* _Directions for this task_: In which lines of the data does the string "items" appear? Copy every one.

* _Extracted records_:
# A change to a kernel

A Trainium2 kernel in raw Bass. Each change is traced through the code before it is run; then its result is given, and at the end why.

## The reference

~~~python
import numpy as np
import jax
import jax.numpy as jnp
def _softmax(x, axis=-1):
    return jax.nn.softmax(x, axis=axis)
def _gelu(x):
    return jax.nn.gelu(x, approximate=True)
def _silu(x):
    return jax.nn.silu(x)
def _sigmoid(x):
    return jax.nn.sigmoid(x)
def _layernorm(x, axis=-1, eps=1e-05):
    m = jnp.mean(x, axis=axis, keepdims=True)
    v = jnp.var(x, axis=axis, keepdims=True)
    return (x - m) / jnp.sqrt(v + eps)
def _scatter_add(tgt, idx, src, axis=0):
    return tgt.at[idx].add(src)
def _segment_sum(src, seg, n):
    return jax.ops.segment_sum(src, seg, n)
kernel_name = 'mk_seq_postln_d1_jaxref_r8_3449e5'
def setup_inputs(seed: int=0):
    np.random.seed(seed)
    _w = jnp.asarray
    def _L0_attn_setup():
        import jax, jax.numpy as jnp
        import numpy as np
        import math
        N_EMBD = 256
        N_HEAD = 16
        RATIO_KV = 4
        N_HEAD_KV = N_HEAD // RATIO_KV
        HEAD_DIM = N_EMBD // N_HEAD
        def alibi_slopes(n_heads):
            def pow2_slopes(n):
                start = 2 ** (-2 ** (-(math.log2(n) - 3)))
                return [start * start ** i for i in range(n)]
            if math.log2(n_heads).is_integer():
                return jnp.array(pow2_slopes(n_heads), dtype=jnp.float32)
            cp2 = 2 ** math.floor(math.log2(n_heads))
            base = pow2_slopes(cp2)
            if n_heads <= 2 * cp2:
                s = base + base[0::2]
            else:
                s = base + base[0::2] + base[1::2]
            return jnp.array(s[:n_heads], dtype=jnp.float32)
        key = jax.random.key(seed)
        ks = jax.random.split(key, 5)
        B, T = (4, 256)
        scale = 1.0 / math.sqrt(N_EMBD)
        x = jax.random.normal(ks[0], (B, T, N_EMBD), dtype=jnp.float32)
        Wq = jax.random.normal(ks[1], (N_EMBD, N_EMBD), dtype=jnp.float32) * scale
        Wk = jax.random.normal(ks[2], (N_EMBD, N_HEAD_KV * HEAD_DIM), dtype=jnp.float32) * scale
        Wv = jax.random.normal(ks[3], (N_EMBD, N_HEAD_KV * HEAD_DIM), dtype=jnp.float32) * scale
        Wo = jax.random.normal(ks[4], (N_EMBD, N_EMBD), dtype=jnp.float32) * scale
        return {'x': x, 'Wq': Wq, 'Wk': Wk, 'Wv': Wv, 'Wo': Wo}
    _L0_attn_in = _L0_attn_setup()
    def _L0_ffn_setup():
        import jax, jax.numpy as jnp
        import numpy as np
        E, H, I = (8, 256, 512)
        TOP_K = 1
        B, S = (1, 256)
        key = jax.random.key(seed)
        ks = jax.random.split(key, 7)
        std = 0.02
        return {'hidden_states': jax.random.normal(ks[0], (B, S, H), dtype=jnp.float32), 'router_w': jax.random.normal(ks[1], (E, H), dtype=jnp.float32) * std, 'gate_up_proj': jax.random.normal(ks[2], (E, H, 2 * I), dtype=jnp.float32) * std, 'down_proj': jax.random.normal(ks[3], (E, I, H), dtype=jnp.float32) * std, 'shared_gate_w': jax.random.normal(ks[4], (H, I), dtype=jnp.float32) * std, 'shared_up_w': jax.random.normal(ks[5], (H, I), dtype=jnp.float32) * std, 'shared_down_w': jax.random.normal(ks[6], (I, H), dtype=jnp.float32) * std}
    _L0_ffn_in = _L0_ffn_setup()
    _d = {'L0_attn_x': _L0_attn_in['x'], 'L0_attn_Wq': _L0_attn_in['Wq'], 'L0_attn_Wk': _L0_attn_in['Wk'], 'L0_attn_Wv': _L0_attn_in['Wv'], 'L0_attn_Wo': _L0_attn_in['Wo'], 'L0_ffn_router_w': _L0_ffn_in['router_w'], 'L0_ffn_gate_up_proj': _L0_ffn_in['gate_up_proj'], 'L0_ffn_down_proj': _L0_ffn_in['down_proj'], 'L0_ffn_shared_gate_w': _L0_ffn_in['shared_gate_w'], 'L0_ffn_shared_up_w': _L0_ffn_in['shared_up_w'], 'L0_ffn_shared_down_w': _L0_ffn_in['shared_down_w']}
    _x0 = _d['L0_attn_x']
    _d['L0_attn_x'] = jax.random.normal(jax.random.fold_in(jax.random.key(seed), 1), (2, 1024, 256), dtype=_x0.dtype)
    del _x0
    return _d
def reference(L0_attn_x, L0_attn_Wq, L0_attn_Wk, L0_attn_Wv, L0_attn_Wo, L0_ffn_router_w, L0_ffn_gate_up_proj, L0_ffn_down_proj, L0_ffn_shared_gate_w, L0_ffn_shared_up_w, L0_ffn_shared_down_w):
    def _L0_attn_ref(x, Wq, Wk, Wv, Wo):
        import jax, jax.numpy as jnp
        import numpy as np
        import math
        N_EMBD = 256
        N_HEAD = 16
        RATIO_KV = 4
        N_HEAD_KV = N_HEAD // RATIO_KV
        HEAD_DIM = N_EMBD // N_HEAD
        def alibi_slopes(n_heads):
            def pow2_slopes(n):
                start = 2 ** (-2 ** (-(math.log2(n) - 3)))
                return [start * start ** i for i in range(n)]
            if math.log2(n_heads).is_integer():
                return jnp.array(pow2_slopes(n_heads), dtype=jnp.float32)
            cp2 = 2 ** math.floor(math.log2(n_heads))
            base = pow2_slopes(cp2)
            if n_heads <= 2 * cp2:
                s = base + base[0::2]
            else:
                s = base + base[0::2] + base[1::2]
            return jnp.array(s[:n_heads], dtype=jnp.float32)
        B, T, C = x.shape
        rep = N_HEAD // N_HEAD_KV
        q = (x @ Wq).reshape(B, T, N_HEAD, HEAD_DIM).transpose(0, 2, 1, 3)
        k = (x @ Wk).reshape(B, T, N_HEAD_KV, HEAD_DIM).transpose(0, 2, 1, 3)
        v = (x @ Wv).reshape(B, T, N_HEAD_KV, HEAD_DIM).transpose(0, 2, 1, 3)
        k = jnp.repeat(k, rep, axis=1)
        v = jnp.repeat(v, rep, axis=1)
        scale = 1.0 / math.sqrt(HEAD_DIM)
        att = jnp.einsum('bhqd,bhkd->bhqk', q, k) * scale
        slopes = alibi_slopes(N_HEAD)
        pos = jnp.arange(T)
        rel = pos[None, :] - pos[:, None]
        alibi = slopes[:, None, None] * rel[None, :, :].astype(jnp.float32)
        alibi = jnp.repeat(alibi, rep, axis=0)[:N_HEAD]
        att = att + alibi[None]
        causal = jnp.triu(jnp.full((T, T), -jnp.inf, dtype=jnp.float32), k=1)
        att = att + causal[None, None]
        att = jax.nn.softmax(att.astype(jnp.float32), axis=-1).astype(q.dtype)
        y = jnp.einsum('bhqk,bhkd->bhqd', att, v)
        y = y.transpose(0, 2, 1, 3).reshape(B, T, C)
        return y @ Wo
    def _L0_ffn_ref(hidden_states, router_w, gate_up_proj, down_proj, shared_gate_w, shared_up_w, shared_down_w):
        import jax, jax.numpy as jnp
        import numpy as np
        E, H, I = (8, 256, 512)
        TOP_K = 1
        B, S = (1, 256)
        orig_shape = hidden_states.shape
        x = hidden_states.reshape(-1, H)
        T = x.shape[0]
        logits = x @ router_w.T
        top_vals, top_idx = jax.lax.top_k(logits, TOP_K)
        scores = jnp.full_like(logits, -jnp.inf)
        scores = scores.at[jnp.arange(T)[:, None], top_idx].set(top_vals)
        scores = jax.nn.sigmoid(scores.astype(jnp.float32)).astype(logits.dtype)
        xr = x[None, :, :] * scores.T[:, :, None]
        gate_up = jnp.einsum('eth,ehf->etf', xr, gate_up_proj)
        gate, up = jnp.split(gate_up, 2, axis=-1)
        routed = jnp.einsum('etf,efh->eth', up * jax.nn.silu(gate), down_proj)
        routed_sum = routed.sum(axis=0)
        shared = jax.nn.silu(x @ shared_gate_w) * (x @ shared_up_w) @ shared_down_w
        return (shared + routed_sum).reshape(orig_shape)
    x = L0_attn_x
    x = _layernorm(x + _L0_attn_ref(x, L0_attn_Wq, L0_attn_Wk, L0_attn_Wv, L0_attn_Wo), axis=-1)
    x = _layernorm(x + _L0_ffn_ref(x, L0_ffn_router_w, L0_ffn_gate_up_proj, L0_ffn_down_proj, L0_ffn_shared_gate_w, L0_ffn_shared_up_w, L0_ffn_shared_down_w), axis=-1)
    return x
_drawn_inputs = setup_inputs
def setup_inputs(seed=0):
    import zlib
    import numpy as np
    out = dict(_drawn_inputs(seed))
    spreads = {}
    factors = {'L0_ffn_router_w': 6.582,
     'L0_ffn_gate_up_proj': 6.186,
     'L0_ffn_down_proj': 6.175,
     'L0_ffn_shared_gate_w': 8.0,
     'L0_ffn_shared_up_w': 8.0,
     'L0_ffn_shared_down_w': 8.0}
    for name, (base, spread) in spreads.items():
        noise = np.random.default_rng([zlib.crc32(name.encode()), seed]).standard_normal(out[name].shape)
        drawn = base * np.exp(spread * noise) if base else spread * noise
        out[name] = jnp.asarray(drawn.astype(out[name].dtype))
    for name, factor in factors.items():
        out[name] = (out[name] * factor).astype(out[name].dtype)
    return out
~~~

* _Solution to this task_:
    for name, (base, spread) in spreads.items():
    for name, factor in factors.items():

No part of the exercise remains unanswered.